College of Computer Science and Technology (College of Data Science), Taiyuan University of Technology, Taiyuan, 030600, China.
College of Computer Science and Technology, Taiyuan Normal University, Taiyuan, 030619, China.
Interdiscip Sci. 2024 Dec;16(4):1019-1037. doi: 10.1007/s12539-024-00635-w. Epub 2024 May 17.

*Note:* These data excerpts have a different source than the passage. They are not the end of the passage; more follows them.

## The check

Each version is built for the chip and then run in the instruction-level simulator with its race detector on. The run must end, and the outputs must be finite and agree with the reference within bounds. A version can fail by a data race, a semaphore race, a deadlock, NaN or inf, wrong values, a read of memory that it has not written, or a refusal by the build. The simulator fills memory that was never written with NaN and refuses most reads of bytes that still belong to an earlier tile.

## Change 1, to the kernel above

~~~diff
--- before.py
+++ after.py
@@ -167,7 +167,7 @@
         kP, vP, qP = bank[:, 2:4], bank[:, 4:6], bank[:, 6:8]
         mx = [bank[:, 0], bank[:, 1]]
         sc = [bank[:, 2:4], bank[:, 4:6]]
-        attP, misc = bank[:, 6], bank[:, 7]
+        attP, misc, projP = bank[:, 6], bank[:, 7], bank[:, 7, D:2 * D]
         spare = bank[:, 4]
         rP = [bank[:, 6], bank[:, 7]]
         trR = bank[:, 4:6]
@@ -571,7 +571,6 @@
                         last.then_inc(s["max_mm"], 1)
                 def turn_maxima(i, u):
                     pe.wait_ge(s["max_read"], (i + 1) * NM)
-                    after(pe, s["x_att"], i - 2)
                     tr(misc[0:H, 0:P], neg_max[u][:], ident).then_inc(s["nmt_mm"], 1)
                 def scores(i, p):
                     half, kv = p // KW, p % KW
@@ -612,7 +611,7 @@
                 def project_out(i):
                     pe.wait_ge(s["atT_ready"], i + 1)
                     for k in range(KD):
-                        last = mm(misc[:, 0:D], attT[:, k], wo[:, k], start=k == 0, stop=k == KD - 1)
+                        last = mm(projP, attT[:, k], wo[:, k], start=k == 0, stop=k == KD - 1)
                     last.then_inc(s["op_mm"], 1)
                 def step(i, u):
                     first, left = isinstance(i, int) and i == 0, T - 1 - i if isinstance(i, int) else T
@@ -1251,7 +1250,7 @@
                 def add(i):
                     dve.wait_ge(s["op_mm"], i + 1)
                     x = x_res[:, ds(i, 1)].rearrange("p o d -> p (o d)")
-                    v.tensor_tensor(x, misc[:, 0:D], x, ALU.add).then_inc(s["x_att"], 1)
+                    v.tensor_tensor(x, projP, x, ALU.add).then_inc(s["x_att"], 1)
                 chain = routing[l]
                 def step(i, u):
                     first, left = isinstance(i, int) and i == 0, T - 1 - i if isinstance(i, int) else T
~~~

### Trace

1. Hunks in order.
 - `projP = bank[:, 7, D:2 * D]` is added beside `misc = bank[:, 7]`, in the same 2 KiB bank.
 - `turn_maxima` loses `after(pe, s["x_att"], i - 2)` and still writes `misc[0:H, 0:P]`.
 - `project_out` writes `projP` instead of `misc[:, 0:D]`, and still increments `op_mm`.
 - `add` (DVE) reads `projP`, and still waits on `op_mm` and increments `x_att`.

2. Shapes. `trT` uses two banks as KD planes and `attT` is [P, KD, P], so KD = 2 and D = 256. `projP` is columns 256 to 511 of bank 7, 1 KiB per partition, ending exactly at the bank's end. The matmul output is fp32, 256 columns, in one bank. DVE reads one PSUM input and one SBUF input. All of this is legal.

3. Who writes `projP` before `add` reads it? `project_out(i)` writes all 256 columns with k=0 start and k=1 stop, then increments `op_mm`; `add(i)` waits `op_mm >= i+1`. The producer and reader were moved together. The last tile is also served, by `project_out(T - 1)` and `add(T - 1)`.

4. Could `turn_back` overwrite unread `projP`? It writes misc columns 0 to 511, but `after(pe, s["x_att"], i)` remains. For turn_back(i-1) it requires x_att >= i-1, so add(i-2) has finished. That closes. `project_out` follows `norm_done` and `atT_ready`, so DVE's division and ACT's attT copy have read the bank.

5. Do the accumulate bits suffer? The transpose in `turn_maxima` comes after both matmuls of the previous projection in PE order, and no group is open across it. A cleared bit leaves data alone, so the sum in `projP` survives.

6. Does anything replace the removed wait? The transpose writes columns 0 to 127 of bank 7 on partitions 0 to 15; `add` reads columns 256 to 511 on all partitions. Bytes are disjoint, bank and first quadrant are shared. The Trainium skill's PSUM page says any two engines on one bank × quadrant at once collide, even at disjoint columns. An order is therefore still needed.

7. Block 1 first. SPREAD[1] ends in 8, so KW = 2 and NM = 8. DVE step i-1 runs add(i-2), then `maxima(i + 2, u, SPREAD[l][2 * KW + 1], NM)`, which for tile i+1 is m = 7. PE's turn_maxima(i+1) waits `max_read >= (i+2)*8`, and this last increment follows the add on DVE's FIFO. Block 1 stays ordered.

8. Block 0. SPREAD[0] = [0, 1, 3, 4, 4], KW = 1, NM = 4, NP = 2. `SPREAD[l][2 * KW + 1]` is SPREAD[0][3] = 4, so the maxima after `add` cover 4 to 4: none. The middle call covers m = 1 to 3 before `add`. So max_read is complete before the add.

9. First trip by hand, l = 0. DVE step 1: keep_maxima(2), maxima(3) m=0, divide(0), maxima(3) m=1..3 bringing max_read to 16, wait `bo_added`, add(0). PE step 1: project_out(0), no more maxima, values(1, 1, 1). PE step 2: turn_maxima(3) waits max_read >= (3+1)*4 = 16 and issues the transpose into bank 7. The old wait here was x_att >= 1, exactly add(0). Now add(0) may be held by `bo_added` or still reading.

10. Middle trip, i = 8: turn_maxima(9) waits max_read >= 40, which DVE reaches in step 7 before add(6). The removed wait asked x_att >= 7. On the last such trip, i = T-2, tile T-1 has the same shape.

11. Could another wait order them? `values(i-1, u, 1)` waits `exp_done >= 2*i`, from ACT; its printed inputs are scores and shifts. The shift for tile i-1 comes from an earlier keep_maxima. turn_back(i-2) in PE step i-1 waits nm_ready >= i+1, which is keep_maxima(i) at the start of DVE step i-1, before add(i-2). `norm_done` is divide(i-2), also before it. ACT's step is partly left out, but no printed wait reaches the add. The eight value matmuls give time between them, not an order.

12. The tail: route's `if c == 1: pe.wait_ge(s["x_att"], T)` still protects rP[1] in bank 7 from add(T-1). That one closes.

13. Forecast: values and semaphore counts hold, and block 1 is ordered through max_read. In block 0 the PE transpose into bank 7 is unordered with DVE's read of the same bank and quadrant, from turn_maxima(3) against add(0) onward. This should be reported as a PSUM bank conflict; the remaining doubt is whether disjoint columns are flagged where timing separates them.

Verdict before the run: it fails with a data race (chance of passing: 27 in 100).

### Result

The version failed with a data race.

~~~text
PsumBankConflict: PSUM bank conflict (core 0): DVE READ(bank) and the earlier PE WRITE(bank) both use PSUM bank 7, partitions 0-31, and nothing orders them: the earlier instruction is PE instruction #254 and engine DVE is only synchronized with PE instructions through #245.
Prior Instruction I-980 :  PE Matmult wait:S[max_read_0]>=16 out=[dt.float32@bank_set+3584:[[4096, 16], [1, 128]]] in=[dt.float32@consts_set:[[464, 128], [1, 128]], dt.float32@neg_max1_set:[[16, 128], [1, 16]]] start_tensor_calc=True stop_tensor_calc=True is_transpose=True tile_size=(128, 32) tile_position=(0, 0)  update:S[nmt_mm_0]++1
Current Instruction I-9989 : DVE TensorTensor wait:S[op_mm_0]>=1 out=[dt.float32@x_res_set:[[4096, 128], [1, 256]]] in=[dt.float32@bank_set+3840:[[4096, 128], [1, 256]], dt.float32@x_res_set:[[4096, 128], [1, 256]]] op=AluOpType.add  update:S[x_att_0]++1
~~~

Copy number variation (CNV) is an essential genetic driving factor of cancer formation and progression, making intelligent classification based on CNV feasible. However, there are a few challenges in the current machine learning and deep learning methods, such as the design of base classifier combination schemes in ensemble methods and the selection of layers of neural networks, which often result in low accuracy. Therefore, an adaptive bilinear dynamic cascade model (Adap-BDCM) is developed to further enhance the accuracy and applicability of these methods for intelligent classification on CNV datasets. In this model, a feature selection module is introduced to mitigate the interference of redundant information, and a bilinear model based on the gated attention mechanism is proposed to extract more beneficial deep fusion features. Furthermore, an adaptive base classifier selection scheme is designed to overcome the difficulty of manually designing base classifier combinations and enhance the applicability of the model. Lastly, a novel feature fusion scheme with an attribute recall submodule is constructed, effectively avoiding getting stuck in local solutions and missing some valuable information. Numerous experiments have demonstrated that our Adap-BDCM model exhibits optimal performance in cancer classification, stage prediction, and recurrence on CNV datasets. This study can assist physicians in making diagnoses faster and better.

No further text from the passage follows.